Most analysts said the latest headline inflation figure and the core component of it were higher than they expected, and some of them upped their March-end projection to close to 5%. The RBI’s monetary policy committee, which avers on its objective of keeping retail inflation close to 4% on a sustained basis, last week estimated it to be in the range of 4.3-4.7% in Q3 and Q4 of this year, compared with 4.2-4.6% seen in the October policy review. The latest data gave credence to the MPC/RBI view expressed last week that “moderation in inflation excluding food and fuel observed in Q1 of 2017-18 has, by and large, reversed. There is a risk that this upward trajectory may continue in the near term.” The RBI had observed that housing inflation would peak in December due to the impact of the release of higher allowances to the central government staff; in November, housing inflation was up 7.36% from a year ago.

“While we expect food prices to reverse somewhat in coming months, the core inflation momentum is worrisome. This suggests that the slowdown in core inflation in Q1FY18 was a one-off,” said A Prasanna, economist at ICICI Securities Primary Dealership, Mumbai. While holding rates and retaining its neutral stance, the MPC/RBI last week said that they will look at the inflation/GDP data flows in the coming months and quarters to determine regarding the policy. Sunil Sinha, director and principal economist, India Ratings, said: “Clearly the pressure from inflation is becoming more apparent… In my view, the scope for any rate cut this fiscal is completely ruled out. I do not see much of change in RBI’s stance in the next six months.” Sinha added that if the inflation pressure continues beyond this level, “One can expect the central bank to change its policy stance to hawkish, but that’s unlikely to happen any time soon.”

“In November, the pick-up in inflation was broad-based, driven mainly by a 250-bps on-month rise in food inflation, a 110-bps rise in fuel inflation on the back of higher global oil prices, and a 40-bps pick-up in core inflation reflecting the impact of payment of higher house rent allowances,” Crisil Research wrote.

“Inflationary pressures are again in the spotlight with the crude oil price seeing a sustained rise, impact of payment of higher house rent allowances to government employees, rising rural wages, some indication of return of pent up demand in the economy and a weak base,” it added.

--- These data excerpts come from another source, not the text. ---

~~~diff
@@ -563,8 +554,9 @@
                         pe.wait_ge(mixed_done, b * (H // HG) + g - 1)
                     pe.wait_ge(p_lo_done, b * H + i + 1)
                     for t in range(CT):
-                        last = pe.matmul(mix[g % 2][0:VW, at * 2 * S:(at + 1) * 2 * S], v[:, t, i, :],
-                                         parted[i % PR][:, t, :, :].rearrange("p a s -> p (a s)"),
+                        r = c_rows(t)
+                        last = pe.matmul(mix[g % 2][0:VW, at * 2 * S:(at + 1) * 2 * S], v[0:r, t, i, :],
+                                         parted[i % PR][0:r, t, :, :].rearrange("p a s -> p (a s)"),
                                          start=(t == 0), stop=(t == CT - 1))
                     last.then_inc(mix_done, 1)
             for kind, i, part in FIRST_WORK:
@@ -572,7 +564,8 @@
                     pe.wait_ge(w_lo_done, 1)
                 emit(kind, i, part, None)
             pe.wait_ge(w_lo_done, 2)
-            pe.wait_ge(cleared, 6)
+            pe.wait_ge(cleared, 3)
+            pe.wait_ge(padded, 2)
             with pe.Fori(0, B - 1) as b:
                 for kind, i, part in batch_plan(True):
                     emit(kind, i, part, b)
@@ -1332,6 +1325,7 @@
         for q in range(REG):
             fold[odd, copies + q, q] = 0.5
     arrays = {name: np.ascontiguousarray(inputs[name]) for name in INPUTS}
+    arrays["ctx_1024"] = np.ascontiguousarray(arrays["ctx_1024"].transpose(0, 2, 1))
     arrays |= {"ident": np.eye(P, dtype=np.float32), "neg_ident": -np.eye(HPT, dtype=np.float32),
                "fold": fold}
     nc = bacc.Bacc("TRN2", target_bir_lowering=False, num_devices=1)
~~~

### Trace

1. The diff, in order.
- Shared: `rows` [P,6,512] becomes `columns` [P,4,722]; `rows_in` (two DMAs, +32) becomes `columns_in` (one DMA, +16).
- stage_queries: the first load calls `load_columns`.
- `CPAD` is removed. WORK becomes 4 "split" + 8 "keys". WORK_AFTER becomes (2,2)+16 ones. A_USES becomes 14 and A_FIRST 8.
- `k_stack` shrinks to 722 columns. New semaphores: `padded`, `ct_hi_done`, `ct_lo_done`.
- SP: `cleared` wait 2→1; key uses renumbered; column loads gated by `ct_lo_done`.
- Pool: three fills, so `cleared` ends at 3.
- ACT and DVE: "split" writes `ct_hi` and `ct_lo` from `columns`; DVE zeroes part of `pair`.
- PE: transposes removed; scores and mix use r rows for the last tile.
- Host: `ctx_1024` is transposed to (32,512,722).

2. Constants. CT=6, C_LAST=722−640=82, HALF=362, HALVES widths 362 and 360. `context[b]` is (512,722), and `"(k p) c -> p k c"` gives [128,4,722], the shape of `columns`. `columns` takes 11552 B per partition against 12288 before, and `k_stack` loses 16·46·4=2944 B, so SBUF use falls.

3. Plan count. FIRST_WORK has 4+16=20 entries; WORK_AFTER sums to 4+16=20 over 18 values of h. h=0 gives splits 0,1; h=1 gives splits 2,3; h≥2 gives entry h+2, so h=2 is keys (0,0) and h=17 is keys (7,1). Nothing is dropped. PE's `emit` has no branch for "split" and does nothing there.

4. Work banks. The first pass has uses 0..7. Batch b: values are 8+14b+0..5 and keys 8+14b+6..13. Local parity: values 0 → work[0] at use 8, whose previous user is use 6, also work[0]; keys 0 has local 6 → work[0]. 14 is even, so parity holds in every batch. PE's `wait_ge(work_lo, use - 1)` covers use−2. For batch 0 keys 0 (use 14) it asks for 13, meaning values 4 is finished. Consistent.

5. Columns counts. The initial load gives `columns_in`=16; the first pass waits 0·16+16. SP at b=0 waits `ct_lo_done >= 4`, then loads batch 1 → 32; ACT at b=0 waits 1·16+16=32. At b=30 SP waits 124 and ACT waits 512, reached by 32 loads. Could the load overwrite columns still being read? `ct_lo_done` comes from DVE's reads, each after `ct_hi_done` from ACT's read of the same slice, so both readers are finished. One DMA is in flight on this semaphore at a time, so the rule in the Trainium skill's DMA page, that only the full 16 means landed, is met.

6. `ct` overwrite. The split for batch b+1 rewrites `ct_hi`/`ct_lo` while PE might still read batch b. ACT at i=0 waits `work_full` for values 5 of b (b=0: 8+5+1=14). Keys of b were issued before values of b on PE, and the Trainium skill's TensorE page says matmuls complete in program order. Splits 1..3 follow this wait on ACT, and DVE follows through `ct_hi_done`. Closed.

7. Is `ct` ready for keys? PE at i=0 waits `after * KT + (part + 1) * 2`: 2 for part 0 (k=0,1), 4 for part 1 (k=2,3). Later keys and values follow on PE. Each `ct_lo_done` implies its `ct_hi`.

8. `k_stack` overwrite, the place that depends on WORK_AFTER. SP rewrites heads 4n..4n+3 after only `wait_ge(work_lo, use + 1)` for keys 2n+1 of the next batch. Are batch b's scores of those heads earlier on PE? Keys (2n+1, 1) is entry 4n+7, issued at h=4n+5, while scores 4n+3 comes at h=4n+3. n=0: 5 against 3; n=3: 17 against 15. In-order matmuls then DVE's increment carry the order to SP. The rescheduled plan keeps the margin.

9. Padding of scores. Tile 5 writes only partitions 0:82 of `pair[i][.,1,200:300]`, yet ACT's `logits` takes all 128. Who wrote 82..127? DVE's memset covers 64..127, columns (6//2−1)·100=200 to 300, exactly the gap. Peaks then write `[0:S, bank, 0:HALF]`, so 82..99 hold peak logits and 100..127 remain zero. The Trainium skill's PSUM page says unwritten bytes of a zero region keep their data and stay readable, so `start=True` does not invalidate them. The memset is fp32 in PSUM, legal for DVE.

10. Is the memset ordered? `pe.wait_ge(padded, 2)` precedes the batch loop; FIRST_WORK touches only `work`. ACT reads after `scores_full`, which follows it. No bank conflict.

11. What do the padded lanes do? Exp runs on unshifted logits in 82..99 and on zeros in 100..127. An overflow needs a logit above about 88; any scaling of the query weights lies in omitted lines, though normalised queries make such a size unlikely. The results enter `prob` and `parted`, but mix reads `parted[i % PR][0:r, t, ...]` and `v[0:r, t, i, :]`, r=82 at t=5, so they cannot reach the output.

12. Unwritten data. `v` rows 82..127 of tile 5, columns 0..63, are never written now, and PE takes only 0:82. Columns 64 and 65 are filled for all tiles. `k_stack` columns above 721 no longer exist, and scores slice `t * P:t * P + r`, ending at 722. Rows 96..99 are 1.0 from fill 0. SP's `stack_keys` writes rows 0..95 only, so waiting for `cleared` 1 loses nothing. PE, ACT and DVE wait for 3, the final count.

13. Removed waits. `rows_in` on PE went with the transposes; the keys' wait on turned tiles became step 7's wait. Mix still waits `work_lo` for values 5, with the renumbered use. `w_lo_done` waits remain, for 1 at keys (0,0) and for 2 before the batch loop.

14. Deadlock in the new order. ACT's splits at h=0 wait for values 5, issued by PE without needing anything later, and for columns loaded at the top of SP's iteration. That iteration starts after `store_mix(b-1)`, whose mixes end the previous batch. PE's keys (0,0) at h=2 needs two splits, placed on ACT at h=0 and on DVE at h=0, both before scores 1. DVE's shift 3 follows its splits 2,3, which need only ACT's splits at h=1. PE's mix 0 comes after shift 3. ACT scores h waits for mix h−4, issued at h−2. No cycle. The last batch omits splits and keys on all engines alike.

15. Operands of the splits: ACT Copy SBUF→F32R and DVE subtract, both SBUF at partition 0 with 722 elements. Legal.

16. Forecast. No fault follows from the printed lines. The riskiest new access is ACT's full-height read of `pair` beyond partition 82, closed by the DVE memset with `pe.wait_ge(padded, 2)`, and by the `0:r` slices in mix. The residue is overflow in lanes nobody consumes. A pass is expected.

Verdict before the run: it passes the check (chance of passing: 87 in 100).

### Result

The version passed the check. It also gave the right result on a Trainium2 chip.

The agency observed that, on the downside, items of mass consumption could see softer prices if the recent downward revision in GST rates on some items is passed on to consumers.

While the official data recently indicated a recovery in manufacturing in July-September with the gross value added in the segment growing 7%, the annual rise in manufacturing IIP (Index of Industrial Production) was a dismal 2.5% in October, down from 3.8% in September and 5.9% in the year-ago month.

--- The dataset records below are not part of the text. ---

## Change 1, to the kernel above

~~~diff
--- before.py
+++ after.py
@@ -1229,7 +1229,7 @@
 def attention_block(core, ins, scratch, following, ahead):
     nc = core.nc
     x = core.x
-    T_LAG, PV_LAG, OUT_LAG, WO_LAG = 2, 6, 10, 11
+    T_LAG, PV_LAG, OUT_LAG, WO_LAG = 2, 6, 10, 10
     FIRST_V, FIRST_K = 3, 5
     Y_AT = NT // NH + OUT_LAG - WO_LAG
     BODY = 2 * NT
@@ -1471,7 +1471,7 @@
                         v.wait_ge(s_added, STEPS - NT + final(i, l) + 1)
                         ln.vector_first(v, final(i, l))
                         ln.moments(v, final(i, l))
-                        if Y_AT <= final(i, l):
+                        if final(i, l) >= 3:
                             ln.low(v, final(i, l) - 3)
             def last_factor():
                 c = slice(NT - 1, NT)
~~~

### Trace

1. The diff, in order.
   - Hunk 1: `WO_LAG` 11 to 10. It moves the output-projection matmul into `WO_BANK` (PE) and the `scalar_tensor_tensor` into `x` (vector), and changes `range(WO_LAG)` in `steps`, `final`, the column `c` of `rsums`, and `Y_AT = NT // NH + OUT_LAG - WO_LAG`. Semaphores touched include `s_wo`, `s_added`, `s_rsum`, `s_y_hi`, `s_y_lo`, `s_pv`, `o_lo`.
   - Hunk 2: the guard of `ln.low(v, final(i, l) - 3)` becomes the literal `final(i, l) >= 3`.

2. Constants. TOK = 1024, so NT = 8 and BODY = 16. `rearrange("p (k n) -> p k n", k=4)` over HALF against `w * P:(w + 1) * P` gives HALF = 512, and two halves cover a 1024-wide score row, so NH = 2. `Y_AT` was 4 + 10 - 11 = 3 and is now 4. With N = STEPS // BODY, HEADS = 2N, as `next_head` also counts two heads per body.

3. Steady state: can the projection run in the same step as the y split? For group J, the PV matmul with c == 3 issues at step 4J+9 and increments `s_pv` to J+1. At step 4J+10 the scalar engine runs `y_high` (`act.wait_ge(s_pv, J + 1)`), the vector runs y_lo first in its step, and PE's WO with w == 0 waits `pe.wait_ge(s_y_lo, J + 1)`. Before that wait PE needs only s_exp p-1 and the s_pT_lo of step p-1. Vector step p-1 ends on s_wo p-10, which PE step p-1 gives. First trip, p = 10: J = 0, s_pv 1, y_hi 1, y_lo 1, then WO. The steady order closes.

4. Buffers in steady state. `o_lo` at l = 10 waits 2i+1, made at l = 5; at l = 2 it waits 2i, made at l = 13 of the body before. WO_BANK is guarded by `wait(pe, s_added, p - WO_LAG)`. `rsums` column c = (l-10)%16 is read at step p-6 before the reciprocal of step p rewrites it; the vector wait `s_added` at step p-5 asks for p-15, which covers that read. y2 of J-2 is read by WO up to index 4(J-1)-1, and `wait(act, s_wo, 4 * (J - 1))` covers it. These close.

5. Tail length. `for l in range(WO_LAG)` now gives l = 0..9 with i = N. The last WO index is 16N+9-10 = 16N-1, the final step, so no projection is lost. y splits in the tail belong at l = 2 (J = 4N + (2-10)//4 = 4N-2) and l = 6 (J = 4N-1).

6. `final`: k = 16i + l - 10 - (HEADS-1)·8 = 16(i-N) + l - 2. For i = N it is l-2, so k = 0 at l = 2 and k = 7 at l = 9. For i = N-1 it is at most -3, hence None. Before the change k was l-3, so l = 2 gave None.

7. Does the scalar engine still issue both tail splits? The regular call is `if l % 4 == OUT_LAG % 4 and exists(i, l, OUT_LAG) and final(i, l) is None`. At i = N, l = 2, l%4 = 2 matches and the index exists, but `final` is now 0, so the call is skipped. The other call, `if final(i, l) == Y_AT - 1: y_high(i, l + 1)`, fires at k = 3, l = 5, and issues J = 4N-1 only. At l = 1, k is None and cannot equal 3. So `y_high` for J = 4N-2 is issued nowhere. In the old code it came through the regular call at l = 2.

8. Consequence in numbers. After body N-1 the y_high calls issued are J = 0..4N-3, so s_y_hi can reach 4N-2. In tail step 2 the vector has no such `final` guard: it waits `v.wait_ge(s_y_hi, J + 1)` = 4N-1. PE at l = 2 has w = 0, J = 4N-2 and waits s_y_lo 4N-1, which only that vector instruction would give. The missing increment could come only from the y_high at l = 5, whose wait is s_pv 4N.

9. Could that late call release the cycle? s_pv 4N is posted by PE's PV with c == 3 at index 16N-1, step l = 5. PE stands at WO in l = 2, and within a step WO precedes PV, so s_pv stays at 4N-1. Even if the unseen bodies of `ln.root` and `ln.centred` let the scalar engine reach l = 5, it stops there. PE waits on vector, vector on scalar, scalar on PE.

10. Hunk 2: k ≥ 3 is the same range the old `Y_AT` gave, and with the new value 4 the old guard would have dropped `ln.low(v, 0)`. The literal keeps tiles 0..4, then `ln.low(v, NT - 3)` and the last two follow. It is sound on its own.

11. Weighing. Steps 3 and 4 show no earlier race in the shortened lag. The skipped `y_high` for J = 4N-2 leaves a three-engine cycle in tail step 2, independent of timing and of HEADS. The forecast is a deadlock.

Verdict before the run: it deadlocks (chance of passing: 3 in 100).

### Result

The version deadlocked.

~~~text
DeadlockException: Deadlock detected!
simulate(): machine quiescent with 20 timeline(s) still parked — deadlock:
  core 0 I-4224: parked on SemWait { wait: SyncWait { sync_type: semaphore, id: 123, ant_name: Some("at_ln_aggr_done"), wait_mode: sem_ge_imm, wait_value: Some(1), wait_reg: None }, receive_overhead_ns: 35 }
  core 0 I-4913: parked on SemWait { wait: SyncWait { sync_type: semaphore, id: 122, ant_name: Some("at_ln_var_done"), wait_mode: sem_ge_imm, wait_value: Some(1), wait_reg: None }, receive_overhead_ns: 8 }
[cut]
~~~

Of course, there exists an incongruity between the GDP and IIP data on manufacturing as the former gauges value addition other than output growth too, but since a large cross-section of industries, especially export-oriented ones like textiles and apparel, leather, paper, chemicals and plastics reported negative growth rates in October, the narrative of a manufacturing revival seems more doubtful now. Eight core-sector industries had grown 4.7% in October, the same rate at which they expanded in the previous month, but barring steel and fertilisers, six of them had posted a sequential decline in growth.

Reflecting festive purchases, consumer non-durables grew 7.7% in October and 10% in September. Though the capital goods segment, where volatility is the norm partly due to seasonality of reporting, is registering relatively strong annual growth rates of late — up 6.8% in October versus 7.4% in September — these were on favourable bases. Among industries, pharmaceuticals, medicinal chemical and botanical products registered robust growth of 23% in October and 26.4% in September. The cumulative growth rates in mining, manufacturing and electricity sectors in April-October 2017 were 3.4%, 2.1% and 5.3%, respectively, over the corresponding period a year ago.